From the entries that follow, copy every line with the word "begins".

▬▬▬▬▬▬▬▬▬▬

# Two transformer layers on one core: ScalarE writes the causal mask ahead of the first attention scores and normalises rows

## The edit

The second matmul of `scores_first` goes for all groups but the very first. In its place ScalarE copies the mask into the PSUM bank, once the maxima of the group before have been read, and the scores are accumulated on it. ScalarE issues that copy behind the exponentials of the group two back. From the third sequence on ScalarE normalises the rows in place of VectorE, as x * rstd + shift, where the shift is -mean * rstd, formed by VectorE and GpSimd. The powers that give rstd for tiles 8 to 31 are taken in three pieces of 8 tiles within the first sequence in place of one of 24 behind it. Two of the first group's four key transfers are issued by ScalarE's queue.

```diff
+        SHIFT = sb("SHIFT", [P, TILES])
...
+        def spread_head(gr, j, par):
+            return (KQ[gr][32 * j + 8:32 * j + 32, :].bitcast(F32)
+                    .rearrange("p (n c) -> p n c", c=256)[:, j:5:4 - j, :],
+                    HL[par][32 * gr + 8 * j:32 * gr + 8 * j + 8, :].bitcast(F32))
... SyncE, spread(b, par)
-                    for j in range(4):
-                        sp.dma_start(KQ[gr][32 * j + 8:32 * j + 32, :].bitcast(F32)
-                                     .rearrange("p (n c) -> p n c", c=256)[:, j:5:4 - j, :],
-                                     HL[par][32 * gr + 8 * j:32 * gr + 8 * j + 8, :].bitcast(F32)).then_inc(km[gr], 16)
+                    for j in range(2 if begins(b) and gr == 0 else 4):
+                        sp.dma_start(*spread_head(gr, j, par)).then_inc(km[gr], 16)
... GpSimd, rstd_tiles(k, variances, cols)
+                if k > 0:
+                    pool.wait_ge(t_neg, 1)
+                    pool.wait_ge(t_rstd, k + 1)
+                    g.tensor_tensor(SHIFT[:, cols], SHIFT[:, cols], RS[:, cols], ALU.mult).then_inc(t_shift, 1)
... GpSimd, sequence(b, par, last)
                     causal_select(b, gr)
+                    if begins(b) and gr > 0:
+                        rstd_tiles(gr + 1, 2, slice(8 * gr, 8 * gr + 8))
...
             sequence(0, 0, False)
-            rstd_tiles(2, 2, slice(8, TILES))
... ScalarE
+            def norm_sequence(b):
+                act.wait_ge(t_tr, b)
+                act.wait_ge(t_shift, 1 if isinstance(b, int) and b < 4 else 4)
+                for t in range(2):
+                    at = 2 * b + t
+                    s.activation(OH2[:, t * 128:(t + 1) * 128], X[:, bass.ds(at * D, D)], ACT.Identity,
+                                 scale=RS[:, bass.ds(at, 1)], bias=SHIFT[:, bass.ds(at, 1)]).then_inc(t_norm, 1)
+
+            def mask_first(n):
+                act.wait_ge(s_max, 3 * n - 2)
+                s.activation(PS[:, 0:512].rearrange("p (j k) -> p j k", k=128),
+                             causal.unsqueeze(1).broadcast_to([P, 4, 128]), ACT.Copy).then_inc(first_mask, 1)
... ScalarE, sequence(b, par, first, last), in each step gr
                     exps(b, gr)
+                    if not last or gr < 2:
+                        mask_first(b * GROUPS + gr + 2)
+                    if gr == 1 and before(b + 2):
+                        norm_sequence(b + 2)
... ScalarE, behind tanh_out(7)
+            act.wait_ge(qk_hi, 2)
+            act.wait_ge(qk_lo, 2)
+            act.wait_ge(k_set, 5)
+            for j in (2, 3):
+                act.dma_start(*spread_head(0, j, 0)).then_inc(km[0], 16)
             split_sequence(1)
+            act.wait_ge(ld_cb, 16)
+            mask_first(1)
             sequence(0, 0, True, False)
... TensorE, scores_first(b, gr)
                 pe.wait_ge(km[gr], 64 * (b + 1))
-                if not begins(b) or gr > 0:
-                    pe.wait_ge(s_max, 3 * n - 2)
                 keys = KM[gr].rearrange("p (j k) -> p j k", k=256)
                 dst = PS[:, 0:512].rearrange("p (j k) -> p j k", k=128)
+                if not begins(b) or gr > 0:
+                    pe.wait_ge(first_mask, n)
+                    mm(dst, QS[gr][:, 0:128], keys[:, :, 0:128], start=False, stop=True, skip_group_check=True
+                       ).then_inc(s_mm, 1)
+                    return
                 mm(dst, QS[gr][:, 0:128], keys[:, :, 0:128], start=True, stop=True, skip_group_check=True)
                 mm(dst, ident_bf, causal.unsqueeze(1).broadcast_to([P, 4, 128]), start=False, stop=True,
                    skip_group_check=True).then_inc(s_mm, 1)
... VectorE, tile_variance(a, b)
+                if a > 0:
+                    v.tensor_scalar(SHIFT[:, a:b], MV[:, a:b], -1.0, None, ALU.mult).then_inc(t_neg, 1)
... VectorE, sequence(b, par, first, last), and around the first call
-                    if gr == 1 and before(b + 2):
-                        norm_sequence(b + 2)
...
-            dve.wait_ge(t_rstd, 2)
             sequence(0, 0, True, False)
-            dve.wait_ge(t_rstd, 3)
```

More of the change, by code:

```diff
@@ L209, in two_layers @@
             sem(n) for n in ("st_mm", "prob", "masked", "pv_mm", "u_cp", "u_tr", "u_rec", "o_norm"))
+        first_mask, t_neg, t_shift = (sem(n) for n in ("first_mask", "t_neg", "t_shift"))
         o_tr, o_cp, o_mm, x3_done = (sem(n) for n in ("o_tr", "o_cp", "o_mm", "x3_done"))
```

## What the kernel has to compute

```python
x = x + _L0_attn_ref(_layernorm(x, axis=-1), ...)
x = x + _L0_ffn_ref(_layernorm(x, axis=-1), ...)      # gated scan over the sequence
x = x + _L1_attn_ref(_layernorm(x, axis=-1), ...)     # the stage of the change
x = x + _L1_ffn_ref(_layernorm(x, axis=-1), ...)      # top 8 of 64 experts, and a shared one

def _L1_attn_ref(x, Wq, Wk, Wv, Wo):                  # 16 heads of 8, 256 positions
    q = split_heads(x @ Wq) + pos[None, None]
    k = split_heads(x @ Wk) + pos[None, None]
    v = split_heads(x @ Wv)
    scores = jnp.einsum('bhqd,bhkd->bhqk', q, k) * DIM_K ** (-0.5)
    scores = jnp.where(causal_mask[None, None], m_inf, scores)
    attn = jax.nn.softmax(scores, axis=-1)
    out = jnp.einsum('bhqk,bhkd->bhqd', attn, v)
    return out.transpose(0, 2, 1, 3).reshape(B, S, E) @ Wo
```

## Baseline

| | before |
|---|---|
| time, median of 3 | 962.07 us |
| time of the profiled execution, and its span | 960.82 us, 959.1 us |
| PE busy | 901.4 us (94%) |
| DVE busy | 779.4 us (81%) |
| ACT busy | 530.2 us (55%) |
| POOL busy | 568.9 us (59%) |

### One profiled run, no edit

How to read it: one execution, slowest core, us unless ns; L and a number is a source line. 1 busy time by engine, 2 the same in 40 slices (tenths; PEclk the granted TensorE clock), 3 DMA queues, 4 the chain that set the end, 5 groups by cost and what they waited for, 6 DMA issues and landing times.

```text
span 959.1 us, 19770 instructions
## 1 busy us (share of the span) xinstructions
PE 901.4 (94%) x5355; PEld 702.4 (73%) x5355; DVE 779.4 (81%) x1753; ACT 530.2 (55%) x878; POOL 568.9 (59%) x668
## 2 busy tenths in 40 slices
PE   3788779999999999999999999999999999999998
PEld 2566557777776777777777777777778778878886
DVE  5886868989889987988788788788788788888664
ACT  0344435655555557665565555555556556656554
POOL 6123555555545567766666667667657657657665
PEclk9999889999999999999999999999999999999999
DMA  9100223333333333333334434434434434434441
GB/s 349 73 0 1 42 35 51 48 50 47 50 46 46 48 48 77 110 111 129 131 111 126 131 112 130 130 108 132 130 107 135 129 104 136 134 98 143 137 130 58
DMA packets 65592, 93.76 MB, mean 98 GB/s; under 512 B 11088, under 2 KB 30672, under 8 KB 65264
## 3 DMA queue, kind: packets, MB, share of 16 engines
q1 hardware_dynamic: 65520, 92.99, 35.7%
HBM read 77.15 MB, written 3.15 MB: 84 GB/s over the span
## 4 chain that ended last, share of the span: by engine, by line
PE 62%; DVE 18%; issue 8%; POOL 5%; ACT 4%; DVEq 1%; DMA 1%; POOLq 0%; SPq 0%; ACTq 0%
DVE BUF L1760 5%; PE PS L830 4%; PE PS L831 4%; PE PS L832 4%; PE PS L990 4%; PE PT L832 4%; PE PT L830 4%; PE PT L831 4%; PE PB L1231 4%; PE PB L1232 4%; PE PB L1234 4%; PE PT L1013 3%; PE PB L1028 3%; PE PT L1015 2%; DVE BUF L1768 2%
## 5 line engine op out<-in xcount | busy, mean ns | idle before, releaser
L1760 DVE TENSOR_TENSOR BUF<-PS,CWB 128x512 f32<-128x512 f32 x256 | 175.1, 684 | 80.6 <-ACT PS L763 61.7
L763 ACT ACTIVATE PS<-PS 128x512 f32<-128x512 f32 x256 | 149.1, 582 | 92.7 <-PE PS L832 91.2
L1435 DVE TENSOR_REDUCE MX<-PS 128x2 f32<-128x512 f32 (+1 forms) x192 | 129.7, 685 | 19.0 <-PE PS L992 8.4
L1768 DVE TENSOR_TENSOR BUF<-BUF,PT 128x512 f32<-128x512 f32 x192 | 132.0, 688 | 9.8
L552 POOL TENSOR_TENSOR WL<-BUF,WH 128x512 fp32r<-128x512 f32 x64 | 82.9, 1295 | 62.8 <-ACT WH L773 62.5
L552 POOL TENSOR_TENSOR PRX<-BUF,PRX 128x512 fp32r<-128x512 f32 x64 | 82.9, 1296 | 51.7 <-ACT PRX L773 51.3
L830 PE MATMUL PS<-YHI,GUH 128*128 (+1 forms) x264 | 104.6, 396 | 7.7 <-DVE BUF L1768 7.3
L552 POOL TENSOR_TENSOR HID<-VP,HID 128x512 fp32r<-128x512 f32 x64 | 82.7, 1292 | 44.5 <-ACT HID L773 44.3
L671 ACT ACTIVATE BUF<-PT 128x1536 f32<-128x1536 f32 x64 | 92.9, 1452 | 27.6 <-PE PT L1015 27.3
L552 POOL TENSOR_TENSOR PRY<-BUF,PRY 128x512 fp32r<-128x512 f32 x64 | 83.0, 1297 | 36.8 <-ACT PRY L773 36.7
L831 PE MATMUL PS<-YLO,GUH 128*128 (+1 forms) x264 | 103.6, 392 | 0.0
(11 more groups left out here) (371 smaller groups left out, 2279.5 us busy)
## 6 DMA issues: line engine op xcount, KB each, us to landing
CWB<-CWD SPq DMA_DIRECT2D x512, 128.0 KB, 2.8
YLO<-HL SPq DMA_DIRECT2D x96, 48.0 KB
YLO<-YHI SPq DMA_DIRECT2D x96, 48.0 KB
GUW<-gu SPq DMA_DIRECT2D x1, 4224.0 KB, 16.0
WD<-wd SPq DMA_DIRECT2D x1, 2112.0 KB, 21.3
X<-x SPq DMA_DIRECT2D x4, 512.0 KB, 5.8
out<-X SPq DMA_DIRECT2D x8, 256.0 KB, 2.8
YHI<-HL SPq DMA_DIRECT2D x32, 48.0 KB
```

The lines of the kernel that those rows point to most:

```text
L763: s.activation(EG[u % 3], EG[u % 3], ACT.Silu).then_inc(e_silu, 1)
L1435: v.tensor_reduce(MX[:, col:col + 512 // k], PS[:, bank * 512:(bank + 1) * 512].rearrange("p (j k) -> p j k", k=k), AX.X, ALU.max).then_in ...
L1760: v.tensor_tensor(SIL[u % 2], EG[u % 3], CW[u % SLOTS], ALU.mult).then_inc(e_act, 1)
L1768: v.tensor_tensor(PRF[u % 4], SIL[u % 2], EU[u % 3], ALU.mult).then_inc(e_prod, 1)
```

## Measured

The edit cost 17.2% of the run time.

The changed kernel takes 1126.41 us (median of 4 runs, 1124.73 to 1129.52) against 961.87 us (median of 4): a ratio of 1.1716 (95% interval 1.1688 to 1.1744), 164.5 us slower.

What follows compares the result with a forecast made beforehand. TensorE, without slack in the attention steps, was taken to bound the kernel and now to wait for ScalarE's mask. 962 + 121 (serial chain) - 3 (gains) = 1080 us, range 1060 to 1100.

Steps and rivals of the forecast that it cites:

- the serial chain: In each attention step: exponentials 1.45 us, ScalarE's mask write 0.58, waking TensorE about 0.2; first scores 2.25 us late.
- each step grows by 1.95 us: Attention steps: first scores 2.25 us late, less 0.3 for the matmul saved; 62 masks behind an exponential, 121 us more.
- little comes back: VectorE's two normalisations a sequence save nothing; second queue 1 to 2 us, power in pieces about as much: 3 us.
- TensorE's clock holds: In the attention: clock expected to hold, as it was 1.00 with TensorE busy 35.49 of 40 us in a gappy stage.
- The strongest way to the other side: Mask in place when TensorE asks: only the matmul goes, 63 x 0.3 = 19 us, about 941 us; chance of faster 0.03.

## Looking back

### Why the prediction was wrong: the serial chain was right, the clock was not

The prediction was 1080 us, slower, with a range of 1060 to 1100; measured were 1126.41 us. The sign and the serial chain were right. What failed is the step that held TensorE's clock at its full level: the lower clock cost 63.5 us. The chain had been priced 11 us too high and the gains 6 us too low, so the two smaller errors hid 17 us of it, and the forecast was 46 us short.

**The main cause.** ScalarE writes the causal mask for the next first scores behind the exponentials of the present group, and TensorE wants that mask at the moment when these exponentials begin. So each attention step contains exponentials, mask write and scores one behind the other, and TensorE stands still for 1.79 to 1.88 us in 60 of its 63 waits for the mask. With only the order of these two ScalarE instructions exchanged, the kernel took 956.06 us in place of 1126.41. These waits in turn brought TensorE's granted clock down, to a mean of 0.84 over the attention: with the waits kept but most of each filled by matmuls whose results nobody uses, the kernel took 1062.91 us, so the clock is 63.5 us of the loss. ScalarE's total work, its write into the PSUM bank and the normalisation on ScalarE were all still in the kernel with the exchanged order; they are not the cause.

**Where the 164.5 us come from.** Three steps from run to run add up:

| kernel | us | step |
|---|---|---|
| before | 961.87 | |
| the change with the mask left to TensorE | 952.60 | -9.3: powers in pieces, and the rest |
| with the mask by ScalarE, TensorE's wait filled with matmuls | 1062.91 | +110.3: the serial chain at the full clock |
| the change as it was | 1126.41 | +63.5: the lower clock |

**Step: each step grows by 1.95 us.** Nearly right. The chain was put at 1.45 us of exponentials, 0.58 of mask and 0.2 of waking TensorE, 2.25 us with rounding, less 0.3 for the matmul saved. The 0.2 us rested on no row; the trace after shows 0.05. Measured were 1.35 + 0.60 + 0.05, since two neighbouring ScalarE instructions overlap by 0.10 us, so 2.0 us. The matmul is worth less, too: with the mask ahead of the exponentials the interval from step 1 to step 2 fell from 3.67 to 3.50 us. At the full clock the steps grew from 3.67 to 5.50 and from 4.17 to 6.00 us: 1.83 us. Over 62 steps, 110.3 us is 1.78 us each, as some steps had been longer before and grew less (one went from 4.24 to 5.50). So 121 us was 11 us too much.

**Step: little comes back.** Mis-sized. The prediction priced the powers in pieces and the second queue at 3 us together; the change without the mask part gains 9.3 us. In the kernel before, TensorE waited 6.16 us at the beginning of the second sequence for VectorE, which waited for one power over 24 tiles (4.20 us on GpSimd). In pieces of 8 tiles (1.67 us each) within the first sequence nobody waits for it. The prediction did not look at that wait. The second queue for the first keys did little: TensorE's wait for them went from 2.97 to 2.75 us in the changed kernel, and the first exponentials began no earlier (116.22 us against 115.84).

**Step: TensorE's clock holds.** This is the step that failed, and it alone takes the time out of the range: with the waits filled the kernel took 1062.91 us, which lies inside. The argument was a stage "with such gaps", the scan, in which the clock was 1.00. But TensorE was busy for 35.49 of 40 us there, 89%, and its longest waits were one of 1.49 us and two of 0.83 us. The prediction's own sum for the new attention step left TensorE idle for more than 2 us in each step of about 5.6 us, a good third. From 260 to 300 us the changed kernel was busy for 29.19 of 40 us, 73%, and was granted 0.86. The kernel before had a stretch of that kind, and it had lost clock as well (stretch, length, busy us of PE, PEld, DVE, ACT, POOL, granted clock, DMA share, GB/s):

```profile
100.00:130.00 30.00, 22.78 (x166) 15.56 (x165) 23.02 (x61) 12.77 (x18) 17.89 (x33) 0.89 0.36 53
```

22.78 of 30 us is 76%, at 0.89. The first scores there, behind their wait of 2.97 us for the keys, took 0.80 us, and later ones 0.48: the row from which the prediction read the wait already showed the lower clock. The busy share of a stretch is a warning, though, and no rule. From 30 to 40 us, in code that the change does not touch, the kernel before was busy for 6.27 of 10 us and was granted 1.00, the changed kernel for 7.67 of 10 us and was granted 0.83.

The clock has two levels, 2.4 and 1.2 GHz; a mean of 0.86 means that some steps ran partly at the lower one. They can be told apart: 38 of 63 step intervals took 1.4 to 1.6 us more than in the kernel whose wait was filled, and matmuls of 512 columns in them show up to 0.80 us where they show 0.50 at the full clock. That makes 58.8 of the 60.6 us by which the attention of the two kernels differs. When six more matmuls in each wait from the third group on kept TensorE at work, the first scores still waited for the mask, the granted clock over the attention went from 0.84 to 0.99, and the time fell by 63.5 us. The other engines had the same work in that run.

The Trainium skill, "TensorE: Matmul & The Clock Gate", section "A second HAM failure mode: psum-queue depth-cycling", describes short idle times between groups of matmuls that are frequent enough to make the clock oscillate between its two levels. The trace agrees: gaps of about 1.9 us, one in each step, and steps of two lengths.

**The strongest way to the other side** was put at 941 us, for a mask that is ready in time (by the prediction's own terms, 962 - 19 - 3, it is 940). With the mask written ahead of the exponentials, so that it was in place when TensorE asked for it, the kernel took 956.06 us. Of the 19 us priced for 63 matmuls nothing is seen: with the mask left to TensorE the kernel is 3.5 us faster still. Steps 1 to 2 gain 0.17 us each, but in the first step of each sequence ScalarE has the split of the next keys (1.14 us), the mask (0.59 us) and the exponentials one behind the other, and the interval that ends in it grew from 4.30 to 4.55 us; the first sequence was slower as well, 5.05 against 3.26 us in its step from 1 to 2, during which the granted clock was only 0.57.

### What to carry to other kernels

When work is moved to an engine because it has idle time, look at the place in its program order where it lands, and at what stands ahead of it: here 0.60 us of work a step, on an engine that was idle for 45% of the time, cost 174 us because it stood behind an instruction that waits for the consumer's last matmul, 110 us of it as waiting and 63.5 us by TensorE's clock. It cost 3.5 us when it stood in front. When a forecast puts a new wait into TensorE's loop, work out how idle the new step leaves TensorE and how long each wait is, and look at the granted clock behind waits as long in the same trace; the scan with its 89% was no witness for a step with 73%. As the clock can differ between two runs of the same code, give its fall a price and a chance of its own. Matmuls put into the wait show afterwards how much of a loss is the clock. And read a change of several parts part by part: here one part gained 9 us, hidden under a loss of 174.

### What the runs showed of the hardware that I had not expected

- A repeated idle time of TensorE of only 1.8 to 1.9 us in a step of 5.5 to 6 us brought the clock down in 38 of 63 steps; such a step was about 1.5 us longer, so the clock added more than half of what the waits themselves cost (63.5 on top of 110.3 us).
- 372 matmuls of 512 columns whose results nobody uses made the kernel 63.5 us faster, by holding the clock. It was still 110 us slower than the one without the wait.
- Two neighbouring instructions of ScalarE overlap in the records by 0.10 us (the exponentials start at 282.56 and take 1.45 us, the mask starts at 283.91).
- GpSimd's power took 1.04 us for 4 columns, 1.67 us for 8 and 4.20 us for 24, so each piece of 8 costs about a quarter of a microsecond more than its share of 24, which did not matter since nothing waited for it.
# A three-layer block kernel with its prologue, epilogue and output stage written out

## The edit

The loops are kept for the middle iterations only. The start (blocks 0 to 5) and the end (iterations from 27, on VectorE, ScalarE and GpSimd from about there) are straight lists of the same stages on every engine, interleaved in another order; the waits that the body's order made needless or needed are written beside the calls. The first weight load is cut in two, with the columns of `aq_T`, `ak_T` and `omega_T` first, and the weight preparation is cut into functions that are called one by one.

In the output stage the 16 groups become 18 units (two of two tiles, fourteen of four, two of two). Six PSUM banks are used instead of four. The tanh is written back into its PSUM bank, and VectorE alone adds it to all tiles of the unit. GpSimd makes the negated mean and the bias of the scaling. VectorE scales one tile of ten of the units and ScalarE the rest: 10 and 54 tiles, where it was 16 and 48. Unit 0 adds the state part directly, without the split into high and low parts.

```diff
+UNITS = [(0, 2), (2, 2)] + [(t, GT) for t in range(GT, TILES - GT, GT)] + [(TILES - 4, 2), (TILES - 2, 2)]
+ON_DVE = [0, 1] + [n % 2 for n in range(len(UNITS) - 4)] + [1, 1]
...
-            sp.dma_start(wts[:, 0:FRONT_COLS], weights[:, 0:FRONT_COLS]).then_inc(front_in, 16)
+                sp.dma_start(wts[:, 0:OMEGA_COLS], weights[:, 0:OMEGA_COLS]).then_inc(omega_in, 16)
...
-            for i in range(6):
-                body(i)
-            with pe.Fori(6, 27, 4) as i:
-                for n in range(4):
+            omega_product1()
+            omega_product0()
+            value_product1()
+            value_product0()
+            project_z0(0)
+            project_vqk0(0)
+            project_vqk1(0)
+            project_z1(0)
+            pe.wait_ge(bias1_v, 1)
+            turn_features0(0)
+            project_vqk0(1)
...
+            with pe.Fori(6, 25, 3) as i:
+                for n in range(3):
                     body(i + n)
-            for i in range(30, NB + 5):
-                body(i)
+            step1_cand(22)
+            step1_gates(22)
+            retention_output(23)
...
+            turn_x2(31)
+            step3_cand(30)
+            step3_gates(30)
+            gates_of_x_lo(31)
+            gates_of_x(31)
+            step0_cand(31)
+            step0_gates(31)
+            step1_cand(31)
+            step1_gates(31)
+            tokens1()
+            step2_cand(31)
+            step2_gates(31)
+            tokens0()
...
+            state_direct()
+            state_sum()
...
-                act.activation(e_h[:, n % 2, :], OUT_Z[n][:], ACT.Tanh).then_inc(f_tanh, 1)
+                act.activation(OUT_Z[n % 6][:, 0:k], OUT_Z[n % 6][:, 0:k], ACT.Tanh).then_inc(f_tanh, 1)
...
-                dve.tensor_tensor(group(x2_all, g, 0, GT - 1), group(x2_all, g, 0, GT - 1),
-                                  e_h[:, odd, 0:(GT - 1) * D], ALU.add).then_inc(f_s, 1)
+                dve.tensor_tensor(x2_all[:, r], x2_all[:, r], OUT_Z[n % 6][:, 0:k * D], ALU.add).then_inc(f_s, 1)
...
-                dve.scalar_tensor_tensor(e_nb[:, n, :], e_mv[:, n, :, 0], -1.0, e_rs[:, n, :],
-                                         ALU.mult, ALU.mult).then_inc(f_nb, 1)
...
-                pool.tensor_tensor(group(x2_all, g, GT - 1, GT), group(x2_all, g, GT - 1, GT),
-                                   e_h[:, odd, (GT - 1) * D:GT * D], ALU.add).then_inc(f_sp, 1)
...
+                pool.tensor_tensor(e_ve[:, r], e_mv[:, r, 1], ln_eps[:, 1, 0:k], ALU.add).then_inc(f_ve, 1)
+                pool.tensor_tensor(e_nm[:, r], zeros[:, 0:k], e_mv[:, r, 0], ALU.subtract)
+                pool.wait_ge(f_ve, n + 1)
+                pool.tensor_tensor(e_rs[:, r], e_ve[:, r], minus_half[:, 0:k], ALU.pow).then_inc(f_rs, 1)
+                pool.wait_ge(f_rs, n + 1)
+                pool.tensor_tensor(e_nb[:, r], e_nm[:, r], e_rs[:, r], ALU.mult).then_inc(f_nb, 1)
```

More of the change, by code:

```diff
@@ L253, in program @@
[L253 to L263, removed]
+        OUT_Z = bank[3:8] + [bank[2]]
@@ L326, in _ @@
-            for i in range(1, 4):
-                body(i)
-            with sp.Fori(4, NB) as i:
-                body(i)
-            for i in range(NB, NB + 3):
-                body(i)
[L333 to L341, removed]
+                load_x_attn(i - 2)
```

▬▬▬▬▬▬▬▬▬▬

▶ [RESPONSE TO THE TASK]
+                    for j in range(2 if begins(b) and gr == 0 else 4):
+                    if begins(b) and gr > 0:
-                if not begins(b) or gr > 0:
+                if not begins(b) or gr > 0:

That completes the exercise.